XLN patients had normal naive B cells and plasmablasts, but reduced IgA⁺ B cells and memory B cells, and poor B-cell proliferation. On immunization, XLN mice had a 2-fold reduction in germinal center B cells in spleen, but with increased generation of plasmablasts and plasma cells.
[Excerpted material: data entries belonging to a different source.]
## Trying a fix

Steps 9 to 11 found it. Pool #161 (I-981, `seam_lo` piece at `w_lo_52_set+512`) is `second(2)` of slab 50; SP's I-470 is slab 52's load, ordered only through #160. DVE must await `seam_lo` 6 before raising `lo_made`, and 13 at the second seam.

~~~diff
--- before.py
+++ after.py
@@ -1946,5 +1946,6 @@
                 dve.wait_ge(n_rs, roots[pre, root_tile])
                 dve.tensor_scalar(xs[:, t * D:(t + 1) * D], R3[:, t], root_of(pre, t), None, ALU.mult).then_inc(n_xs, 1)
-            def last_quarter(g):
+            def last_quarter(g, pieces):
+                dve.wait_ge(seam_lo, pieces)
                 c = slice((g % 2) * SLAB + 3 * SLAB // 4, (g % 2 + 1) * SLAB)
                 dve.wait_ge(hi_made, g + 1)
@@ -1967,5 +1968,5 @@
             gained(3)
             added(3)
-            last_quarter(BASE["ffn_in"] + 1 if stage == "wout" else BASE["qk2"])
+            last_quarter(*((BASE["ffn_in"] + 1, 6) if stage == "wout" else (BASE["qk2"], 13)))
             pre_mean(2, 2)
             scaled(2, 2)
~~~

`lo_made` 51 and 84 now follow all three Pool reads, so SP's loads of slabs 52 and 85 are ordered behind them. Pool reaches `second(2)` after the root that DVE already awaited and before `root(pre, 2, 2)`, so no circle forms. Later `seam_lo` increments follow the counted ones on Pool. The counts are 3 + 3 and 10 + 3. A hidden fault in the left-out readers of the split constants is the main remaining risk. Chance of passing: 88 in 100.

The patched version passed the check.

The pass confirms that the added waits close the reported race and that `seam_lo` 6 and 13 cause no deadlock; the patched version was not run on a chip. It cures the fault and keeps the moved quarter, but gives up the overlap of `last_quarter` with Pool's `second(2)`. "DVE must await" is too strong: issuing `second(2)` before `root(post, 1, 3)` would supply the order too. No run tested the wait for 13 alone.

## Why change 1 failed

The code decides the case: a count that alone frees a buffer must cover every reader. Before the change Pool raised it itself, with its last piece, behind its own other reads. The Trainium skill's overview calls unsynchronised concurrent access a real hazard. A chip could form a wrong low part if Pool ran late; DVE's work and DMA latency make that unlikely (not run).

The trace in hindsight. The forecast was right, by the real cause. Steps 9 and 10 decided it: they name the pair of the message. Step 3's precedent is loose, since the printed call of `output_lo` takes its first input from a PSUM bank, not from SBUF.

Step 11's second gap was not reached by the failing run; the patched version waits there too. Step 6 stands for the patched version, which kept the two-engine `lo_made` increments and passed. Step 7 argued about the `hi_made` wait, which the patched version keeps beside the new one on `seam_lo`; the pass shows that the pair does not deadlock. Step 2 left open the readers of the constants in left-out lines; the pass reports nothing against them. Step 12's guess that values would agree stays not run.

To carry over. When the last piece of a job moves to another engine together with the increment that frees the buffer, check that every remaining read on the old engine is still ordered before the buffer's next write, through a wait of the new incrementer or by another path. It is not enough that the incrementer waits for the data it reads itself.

In vitro, XLN B cells showed reduced immunoglobulin class switching and aberrant cell division as well as increased production of immunoglobulin-switched plasma cells.

Conclusions

Overactive WASp predisposes B cells for premature differentiation into plasma cells at the expense of cell proliferation and immunoglobulin class switching.

中文翻译：

X-连锁中性粒细胞减少症中过度活跃的 WASp 导致异常 B 细胞分裂和加速浆细胞生成

背景

生发中心的 B 细胞亲和力成熟依赖于细胞迁移和细胞间通讯的调节肌动蛋白动力学。激活细胞骨架调节因子 Wiskott-Aldrich 综合征蛋白 (WASp) 中的突变会导致 X 连锁中性粒细胞减少症 (XLN) 与血清 IgA 水平降低。

客观的

我们研究了 B 细胞在 XLN 发病机制中的作用。

方法

我们检查了 6 名 XLN 患者的 B 细胞，其中 2 名在 WASp 中有新的 R268W 和 S271F 突变。通过使用携带相应患者突变、WASp L272P 或 WASp I296T 的免疫 XLN 小鼠模型，我们检查了 B 细胞反应。

结果

XLN 患者的初始 B 细胞和浆母细胞正常，但 IgA ⁺ B 细胞和记忆 B 细胞减少，B 细胞增殖不良。免疫后，XLN 小鼠脾脏中的生发中心 B 细胞减少了 2 倍，但浆母细胞和浆细胞的生成增加。在体外， XLN B 细胞显示出免疫球蛋白类别转换减少和细胞分裂异常，以及免疫球蛋白转换浆细胞产生增加。